I’ve recently been reading a book. It’s about number theory and the title is “A Friendly Introduction to Number Theory” by Joseph H. Silverman. I have only begun reading the first few pages and I already like mathematics more than ever before!
I feel my background is crucial for others to understand my circumstances: I am from a third world country, and my school life was seldom great, but I guess that’s true for most people considering the rotten high schools of today. Mathematics, to me always felt like something very logical, but figuring out the logical resultant was never fun to me, because I couldn’t connect the dots myself; I could only ever know how and why I would connect the dots the way the textbook intended. My school never tried to help me with this either.

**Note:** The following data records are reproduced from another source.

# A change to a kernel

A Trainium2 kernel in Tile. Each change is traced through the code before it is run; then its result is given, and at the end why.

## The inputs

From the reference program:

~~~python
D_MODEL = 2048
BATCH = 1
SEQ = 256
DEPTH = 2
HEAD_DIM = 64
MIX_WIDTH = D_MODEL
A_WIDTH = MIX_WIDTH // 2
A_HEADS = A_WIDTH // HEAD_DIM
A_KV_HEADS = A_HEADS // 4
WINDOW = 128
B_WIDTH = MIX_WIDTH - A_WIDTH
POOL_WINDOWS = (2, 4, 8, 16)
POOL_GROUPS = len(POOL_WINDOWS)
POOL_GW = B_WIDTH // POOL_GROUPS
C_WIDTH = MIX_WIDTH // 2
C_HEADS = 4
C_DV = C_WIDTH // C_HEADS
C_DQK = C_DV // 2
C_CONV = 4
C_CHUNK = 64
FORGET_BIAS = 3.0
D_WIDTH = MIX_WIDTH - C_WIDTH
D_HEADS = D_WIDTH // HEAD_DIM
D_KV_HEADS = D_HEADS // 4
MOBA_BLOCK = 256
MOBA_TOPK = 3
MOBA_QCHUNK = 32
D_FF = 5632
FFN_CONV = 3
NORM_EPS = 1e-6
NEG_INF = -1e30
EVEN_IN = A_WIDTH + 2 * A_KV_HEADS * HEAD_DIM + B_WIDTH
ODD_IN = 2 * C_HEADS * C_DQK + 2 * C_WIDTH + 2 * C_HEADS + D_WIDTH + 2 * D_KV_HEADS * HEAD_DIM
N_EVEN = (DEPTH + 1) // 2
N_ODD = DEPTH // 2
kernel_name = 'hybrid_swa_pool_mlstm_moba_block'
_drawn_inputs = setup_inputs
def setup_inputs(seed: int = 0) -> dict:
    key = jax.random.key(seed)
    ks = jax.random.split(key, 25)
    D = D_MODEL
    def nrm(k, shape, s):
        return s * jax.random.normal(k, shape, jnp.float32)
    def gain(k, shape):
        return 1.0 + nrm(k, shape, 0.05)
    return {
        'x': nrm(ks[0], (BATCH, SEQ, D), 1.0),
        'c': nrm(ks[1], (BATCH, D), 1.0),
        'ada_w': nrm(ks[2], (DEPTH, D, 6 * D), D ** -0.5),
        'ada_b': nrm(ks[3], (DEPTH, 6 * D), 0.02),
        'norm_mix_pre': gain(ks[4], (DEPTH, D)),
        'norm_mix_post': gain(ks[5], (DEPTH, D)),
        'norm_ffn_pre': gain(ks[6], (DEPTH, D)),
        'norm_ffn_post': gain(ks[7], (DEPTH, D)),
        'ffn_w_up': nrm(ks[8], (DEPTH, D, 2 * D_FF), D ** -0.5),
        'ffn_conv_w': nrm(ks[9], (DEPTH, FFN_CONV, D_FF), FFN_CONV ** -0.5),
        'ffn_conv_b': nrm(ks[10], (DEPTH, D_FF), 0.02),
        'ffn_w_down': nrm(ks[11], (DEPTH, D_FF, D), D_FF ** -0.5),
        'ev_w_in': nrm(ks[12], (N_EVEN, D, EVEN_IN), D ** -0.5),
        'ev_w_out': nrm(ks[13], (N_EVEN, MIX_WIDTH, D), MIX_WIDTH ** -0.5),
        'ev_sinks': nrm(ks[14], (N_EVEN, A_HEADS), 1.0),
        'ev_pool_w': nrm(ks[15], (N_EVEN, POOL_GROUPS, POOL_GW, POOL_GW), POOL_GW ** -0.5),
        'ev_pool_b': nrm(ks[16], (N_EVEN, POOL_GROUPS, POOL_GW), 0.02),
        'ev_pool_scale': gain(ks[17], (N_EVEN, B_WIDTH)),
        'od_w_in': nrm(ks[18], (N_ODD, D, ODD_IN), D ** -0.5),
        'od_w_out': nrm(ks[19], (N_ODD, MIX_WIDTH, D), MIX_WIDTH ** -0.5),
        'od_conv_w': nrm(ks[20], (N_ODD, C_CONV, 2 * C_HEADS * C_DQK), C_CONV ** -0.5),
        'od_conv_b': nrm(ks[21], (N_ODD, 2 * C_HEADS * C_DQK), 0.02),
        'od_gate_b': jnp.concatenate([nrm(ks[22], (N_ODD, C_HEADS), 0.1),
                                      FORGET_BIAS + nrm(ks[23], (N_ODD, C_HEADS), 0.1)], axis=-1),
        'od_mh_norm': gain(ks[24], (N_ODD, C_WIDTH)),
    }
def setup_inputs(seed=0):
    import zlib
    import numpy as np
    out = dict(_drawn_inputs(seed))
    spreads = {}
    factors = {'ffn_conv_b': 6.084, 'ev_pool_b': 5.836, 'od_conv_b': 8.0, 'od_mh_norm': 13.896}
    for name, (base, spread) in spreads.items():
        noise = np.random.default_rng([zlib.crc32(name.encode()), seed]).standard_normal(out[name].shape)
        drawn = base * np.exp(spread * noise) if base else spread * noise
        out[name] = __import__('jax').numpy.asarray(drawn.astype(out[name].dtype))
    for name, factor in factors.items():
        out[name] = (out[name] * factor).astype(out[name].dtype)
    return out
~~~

After ten years of such schooling, I had some ideas on how to tackle this problem: best of them one was to fully understand the fundamentals. So I tried reading my textbooks from former school years, but it hardly really helped… I was scoring better on papers, but I never truly found it fun doing it. It was slightly more exciting, sure, but not very fun. I was demotivated by this; I then conjectured that mathematics just isn’t my thing and I should embrace the thought.
Then I started embracing my circum- No… I started pretending to be embracing my circumstances: I don’t think I ever just blindly accepted that I sucked at mathematics; there were parts of me that were yearning to make it fun and then see how I performed. Subsequently, I started reading external books, eventually grabbed one on number theory — the book I discussed about in the first paragraph.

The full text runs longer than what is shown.